Advertisement

Ethiopian Rebels Destroy Food Convoy, Kill Driver : 450 Tons of Wheat, 16 Trucks Burned; Relief Officials Suspend Emergency Aid to Drought-Stricken Region

From Times Wire Services

Rebels in Ethiopia destroyed a convoy loaded with food for starving people in Tigre province and killed a driver, relief workers said Sunday.

They said the rebels burned at least 16 trucks donated by the U.S.-based Catholic Relief Services and Band Aid, a British-based organization through which pop music celebrities and their fans sent millions of dollars to help victims of Africa’s vast 1984-85 drought and famine.

Shocked aid workers in Ethiopia’s capital, Addis Ababa, ordered an immediate halt in all plans for trucking emergency food to Tigre and Eritrea provinces, where the rains failed again this year, threatening many thousands of people with famine.

Advertisement

Military Escorts Targeted

The Eritrean Popular Liberation Front claimed responsibility for the attack. In a radio broadcast monitored in Nairobi, it said that its guerrillas destroyed 34 vehicles after driving off their Ethiopian military escorts along the Asmara-Adigrat road. The attack was aimed at dispersing the escorts, the British Broadcasting Corp. reported.
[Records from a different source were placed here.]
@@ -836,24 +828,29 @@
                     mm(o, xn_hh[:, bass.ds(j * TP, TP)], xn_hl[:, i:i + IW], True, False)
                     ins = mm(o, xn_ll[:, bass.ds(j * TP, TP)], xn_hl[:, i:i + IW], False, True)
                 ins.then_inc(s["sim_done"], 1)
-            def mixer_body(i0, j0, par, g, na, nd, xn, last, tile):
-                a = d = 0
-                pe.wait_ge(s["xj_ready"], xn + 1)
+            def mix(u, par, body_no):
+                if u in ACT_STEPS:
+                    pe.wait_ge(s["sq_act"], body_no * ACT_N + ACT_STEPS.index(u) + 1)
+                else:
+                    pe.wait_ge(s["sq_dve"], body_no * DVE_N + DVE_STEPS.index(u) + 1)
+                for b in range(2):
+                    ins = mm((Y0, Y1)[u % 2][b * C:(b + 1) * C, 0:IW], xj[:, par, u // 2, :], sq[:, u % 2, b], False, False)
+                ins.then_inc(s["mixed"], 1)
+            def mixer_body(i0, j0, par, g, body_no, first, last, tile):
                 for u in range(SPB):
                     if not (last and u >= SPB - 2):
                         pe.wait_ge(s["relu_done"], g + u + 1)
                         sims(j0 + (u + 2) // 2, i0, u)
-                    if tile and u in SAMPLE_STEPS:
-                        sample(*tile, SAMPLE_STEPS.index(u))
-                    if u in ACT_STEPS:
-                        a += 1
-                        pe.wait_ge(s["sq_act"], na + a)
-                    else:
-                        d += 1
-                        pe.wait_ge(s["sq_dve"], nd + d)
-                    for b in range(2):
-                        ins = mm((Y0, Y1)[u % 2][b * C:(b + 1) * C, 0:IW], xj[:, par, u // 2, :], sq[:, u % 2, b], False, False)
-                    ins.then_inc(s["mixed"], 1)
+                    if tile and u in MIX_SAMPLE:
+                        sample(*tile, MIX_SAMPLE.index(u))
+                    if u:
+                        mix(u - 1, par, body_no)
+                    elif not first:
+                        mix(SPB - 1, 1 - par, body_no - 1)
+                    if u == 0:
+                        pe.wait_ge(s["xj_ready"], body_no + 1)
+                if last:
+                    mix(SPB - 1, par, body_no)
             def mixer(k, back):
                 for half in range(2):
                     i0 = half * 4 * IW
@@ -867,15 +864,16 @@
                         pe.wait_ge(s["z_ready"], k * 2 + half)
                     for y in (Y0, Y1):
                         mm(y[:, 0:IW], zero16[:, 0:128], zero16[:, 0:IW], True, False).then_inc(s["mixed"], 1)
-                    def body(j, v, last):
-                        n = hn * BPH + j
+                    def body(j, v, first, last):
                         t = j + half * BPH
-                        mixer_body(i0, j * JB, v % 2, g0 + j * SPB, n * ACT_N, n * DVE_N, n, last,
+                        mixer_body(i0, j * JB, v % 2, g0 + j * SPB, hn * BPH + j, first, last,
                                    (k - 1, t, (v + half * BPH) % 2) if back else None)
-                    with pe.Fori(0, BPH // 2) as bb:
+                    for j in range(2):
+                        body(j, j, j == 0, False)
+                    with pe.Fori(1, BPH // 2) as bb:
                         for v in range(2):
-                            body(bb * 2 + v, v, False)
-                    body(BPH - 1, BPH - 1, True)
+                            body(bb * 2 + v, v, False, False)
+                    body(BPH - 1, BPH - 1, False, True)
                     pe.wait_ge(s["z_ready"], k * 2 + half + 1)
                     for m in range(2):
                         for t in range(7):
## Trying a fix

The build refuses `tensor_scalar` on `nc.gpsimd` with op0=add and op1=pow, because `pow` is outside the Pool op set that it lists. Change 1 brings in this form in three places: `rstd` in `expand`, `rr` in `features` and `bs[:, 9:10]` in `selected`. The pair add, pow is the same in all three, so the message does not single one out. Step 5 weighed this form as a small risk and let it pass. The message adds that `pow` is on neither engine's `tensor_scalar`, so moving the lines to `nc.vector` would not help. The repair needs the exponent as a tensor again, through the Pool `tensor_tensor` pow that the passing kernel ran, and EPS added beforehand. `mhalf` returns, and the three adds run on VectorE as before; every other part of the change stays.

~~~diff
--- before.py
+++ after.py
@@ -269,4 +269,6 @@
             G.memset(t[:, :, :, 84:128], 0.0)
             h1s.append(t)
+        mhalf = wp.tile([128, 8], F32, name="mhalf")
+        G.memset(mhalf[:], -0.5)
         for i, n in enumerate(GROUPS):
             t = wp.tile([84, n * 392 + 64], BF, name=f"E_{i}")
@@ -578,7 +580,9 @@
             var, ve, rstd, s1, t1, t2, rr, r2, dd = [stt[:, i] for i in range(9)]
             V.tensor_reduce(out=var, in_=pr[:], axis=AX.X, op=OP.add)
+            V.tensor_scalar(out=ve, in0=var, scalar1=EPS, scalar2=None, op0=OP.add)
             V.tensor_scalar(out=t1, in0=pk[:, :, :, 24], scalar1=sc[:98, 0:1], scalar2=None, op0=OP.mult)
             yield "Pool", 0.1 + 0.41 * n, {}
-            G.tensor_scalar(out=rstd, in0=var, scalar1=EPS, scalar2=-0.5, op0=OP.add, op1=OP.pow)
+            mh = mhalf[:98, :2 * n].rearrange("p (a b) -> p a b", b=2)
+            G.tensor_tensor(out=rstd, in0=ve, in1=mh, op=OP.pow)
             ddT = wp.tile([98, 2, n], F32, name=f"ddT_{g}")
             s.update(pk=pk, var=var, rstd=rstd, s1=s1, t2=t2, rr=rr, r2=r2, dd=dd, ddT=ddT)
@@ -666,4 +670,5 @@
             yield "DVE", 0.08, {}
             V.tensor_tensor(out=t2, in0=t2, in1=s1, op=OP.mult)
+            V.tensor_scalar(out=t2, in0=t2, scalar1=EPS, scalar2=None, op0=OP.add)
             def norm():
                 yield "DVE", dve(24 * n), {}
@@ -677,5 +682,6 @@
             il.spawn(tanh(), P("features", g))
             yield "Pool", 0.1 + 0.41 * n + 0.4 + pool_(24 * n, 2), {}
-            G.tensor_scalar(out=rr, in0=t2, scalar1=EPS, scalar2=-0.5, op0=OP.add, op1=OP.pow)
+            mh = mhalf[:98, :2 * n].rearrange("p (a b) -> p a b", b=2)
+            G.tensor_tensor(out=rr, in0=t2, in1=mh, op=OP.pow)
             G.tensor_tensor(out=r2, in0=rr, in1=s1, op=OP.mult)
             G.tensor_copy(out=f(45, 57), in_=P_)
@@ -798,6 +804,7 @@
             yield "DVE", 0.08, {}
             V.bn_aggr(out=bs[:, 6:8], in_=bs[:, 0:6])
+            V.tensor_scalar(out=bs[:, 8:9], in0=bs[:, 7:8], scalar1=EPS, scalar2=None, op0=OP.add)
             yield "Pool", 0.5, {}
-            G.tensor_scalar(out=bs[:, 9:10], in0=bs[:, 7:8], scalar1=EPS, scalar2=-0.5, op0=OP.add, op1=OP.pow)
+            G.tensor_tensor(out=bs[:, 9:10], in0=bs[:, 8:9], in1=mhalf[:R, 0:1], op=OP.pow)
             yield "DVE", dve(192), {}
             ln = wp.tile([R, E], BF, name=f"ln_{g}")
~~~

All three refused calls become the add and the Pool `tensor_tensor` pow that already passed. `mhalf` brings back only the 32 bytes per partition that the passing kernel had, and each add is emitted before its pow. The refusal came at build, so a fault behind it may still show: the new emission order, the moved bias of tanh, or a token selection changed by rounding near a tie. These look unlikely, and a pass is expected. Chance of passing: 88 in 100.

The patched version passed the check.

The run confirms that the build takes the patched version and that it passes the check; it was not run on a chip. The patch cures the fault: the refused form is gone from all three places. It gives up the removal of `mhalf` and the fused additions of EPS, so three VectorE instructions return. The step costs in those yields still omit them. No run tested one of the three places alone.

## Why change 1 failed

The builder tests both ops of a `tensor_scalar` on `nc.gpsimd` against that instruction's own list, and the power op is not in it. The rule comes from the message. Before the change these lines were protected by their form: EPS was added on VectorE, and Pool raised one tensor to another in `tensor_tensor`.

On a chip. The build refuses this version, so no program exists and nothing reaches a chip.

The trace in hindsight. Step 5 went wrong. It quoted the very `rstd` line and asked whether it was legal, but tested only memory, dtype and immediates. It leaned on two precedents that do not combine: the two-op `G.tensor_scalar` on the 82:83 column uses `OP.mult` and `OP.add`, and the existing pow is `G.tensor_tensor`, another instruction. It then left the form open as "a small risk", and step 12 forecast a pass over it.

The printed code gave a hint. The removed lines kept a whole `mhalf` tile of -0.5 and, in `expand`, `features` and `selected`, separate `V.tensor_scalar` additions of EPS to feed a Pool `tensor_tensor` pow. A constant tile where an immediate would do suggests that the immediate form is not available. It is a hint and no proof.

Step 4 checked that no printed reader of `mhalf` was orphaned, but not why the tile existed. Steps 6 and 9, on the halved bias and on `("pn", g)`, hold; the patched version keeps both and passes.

Relief officials said the rebels also shot and killed a driver in the attack, which occurred Friday about 30 miles from Asmara, and destroyed nearly 450 tons of wheat, enough to feed 45,000 people for a month. The wheat was a gift from the U.N. World Food Program and the U.S. government.

David Morton, director of operations for the World Food Program in Ethiopia, and other relief officials contacted Sunday in Addis Ababa denied that the convoy was escorted by the Ethiopian military.

Advertisement

“If the rebels were going for a military target, why did they burn the trucks and the food?” Morton said.

Ethiopia’s Marxist regime made no statement on the ambush. It does not normally comment on guerrilla attacks.

Use of Trucks Vital

Trucks are the only practical way of moving supplies to Tigre and Eritrea. The railway to Asmara has been out of operation for years after repeated rebel attacks. Transporting the supplies by air costs more than double the $140-per-ton required for truck delivery, according to Morton.

Advertisement

Roads out of Asmara are frequently under rebel attack, but aid convoys have not previously been targeted.

The raid came at a time when the United Nations and Western donors are attempting to rush emergency food aid into Ethiopia, which in September requested nearly 1 million tons of aid.

Relief agencies have warned that if large amounts of food aid do not reach distribution centers in Eritrea and Tigre by December, there will be a mass migration of destitute people into makeshift camps. It was in similar camps in 1984 and 1985 that hundreds of thousands of Ethiopians died, primarily from infectious diseases.

The stricken convoy is the latest victim of Africa’s longest-running civil war, now more than 25 years old, in which several Eritrean guerrilla groups are fighting for self-determination.